> [Directions for this task]:
For each line below that includes the word "bass", make a copy.

● ● ● ●

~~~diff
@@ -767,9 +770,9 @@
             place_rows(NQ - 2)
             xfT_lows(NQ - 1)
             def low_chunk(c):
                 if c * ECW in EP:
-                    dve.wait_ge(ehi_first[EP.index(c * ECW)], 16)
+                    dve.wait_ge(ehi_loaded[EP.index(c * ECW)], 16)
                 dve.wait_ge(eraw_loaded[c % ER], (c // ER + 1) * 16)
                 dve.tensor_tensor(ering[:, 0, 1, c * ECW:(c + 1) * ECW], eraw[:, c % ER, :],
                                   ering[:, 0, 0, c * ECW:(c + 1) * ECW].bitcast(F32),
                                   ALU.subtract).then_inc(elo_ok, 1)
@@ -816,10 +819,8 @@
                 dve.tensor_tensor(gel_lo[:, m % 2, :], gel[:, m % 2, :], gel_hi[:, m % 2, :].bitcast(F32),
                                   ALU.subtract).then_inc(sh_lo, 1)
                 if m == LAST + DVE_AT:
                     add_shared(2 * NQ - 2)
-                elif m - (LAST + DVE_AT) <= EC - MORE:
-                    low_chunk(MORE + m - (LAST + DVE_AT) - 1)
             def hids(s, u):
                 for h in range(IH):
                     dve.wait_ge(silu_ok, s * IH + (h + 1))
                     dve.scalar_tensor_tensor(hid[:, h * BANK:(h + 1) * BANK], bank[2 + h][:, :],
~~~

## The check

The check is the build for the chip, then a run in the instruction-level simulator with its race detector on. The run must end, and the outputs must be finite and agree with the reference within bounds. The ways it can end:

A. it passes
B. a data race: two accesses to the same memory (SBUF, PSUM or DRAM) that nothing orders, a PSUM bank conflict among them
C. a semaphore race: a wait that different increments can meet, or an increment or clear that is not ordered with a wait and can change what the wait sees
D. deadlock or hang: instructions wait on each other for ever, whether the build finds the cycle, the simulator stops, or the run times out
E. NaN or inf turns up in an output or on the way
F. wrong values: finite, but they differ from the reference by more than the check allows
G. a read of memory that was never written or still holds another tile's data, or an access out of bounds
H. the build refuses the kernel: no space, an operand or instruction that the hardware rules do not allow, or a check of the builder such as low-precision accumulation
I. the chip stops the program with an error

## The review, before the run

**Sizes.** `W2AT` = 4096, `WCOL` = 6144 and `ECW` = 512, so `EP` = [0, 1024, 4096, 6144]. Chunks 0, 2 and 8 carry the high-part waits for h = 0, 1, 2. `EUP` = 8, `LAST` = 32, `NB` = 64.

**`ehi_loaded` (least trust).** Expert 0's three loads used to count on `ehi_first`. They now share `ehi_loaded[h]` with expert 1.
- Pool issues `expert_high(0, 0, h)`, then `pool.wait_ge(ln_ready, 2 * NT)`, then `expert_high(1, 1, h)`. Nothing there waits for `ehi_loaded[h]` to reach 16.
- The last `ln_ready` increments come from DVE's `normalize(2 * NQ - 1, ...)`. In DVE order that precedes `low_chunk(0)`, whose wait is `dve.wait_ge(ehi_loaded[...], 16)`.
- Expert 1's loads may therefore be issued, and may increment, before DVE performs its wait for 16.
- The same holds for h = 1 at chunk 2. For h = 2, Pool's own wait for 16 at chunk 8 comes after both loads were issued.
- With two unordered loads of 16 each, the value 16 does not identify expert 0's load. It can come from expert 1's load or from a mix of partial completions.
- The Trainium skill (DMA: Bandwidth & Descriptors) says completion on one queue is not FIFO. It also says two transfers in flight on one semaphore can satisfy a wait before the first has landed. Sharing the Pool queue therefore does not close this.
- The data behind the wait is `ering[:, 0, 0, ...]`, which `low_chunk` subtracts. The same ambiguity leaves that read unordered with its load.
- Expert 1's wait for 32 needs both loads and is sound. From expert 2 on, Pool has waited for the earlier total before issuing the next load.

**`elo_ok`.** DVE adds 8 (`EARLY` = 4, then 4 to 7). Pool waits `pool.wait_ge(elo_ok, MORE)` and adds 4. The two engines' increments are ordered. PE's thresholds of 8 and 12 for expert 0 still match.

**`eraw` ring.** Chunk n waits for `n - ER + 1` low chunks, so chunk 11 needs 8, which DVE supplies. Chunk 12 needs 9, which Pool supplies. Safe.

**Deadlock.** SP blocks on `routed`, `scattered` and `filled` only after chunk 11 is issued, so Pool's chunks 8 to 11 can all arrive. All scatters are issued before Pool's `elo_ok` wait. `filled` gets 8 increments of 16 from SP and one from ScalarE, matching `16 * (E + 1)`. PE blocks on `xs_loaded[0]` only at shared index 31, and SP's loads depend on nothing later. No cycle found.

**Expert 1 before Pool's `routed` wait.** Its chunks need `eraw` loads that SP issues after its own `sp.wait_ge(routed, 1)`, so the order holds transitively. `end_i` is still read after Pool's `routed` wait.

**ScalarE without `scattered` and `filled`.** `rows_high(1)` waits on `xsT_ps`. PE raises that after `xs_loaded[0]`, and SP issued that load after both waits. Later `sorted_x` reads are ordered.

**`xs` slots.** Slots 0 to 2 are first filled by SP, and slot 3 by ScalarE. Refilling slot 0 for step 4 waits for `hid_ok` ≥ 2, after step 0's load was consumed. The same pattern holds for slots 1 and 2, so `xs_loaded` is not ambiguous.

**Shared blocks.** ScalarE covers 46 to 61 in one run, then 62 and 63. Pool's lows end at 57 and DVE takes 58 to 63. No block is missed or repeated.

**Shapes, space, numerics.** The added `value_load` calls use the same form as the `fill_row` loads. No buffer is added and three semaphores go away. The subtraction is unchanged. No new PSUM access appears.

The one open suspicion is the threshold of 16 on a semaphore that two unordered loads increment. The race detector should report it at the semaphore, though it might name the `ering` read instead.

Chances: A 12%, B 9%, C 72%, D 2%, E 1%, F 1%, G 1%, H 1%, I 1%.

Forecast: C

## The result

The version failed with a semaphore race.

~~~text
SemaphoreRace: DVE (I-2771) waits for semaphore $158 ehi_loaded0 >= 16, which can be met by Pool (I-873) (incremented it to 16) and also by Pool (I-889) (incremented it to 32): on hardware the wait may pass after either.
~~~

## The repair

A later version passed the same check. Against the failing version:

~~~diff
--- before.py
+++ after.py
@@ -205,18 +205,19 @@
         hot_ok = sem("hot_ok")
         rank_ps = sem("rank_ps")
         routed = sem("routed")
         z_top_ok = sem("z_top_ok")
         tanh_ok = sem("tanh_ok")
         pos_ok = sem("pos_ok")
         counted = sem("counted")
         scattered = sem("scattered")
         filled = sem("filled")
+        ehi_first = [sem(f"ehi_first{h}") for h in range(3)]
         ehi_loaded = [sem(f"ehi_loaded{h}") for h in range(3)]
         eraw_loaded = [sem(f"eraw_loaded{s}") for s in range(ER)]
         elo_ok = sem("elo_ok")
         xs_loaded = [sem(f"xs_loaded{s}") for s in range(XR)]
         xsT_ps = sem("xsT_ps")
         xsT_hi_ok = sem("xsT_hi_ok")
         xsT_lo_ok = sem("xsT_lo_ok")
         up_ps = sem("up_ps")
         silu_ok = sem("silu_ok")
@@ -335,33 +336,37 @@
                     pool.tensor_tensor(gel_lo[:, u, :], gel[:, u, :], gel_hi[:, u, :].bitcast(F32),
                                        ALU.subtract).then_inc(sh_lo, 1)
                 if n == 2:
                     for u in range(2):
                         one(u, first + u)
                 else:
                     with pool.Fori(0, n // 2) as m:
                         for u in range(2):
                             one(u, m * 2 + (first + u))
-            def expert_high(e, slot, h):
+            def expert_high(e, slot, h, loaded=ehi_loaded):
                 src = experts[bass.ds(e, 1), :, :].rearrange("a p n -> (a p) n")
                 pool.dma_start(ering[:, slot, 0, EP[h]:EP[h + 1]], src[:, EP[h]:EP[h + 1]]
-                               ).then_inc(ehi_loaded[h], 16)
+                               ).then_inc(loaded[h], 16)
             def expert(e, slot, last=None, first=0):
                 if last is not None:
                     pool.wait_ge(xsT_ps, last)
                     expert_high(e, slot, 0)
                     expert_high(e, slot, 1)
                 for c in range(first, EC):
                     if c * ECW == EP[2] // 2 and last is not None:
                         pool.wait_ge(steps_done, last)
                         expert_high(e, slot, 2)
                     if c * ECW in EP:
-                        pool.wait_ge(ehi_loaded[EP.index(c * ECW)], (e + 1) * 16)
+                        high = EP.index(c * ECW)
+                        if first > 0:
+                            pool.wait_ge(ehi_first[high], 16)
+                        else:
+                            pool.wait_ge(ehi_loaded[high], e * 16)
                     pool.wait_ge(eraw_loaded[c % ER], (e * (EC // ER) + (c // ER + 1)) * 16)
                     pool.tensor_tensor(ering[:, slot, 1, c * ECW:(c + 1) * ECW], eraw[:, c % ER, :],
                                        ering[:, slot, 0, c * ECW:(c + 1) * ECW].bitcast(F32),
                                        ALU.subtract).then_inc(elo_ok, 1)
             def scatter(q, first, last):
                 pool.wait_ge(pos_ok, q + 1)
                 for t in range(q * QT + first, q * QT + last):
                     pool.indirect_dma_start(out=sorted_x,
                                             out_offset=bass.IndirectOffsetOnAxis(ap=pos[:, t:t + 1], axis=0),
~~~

● ● ● ●

> [Answer space]:
                 src = experts[bass.ds(e, 1), :, :].rearrange("a p n -> (a p) n")
                                             out_offset=bass.IndirectOffsetOnAxis(ap=pos[:, t:t + 1], axis=0),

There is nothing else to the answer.